3. **Verify with evidence** - Check for characteristic constants, operations, structure
4. **Document pattern** - Bookmark with pattern name for reference
5. **Improve code** - Rename variables/functions to reflect pattern (e.g., `aes_encrypt`, `rc4_keystream`)
### Example Investigation
```
Observation: Function with nested loops, array lookups, XOR operations
Compare: Matches "Block Cipher" or "Stream Cipher" patterns
Verify:
- Check for large constant array (S-box?)
- Count outer loop iterations (rounds?)
- Look for key schedule function
Find: 256-byte array starting 63 7c 77 7b...
14 iterations in outer loop
Conclusion: AES-256 (14 rounds, standard S-box)
Improve:
rename-variables: state→aes_state, table→aes_sbox
set-function-prototype: void aes_encrypt(uint8_t* data, uint8_t* key)
set-comment: "AES-256 encryption using standard S-box"
```
### Pattern Combination
Real-world code combines multiple patterns:
**Example: Malware C2 Communication**
```
[Command Dispatcher] receives command from network
[State Machine] tracks connection state
[Callback Functions] handle specific commands
[Buffer Management] manages received data
[Encryption] protects command payloads
```
When you identify one pattern, look for related patterns in:
- Functions that call this one (higher-level orchestration)

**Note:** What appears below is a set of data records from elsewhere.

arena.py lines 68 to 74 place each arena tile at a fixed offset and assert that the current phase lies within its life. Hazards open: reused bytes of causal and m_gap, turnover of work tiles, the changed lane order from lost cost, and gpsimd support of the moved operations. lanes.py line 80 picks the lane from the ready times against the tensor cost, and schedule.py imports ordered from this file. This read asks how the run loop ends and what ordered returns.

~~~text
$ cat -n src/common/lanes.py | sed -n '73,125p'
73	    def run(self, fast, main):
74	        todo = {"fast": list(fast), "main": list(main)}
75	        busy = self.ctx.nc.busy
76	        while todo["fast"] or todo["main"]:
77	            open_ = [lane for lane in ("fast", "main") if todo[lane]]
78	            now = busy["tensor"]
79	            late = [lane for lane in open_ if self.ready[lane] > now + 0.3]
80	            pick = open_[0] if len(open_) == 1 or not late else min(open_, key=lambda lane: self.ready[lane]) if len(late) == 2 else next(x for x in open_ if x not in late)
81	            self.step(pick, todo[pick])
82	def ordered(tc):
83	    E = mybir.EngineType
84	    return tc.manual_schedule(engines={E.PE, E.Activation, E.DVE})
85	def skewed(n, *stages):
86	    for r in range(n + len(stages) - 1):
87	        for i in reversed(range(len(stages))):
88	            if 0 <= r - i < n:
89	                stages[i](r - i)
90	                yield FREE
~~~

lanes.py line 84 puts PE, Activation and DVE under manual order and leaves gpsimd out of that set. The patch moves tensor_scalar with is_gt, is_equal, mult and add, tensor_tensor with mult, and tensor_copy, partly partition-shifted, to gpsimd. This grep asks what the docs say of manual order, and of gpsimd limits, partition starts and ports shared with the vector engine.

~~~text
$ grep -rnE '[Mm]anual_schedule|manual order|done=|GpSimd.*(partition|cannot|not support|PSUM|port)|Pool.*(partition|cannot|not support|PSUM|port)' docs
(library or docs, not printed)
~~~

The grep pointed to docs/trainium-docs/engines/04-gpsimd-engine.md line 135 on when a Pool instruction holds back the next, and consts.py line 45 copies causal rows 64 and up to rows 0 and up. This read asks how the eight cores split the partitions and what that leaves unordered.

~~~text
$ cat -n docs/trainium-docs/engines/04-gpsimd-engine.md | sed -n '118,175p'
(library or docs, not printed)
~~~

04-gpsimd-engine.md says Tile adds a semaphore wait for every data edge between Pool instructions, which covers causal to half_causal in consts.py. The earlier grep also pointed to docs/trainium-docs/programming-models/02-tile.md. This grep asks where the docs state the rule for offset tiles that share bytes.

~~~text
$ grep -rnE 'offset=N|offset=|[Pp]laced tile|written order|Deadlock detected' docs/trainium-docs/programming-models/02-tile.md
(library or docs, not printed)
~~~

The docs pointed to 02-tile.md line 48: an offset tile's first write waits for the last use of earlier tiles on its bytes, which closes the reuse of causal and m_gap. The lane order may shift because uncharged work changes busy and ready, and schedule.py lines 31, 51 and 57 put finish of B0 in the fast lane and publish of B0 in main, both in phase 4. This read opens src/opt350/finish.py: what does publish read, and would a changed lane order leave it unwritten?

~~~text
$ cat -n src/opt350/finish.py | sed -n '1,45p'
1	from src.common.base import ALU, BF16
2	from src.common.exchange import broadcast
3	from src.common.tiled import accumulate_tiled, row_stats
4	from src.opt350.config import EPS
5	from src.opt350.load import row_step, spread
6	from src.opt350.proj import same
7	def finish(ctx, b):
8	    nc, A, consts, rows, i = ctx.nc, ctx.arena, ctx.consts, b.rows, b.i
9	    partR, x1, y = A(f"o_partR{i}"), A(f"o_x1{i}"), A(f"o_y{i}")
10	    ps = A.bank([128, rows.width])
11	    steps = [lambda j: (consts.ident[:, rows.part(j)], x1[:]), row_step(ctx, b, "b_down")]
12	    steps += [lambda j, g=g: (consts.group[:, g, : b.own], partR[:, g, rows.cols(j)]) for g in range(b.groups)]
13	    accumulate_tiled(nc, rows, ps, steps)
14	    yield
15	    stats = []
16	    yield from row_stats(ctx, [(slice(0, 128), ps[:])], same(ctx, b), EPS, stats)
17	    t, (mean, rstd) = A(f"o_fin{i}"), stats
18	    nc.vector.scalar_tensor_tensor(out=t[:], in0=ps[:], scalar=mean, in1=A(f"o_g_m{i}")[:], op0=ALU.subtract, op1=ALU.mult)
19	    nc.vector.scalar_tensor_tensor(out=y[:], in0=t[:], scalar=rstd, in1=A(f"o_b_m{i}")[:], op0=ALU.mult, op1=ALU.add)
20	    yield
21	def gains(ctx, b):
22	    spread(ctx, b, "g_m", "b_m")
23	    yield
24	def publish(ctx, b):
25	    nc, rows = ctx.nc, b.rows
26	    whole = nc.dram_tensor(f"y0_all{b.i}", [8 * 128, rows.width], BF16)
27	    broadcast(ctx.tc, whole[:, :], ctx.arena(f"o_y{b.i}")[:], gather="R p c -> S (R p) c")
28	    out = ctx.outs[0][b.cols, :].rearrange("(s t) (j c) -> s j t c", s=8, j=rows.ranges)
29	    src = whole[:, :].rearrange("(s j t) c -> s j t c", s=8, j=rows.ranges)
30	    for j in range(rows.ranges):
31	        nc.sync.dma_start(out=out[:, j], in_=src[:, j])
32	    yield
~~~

- Functions called by this one (lower-level primitives)
- Cross-references to shared data structures
### Progressive Understanding
Don't need to identify every pattern perfectly:
**First pass:** "This looks like crypto (lots of XOR and loops)"
**Second pass:** "Probably a stream cipher (simple state, no large tables)"
**Third pass:** "Matches RC4 pattern (256-byte init, swap operations)"
**Fourth pass:** "Confirmed RC4 (found KSA and PRGA pattern)"
Each pass refines understanding and guides further investigation.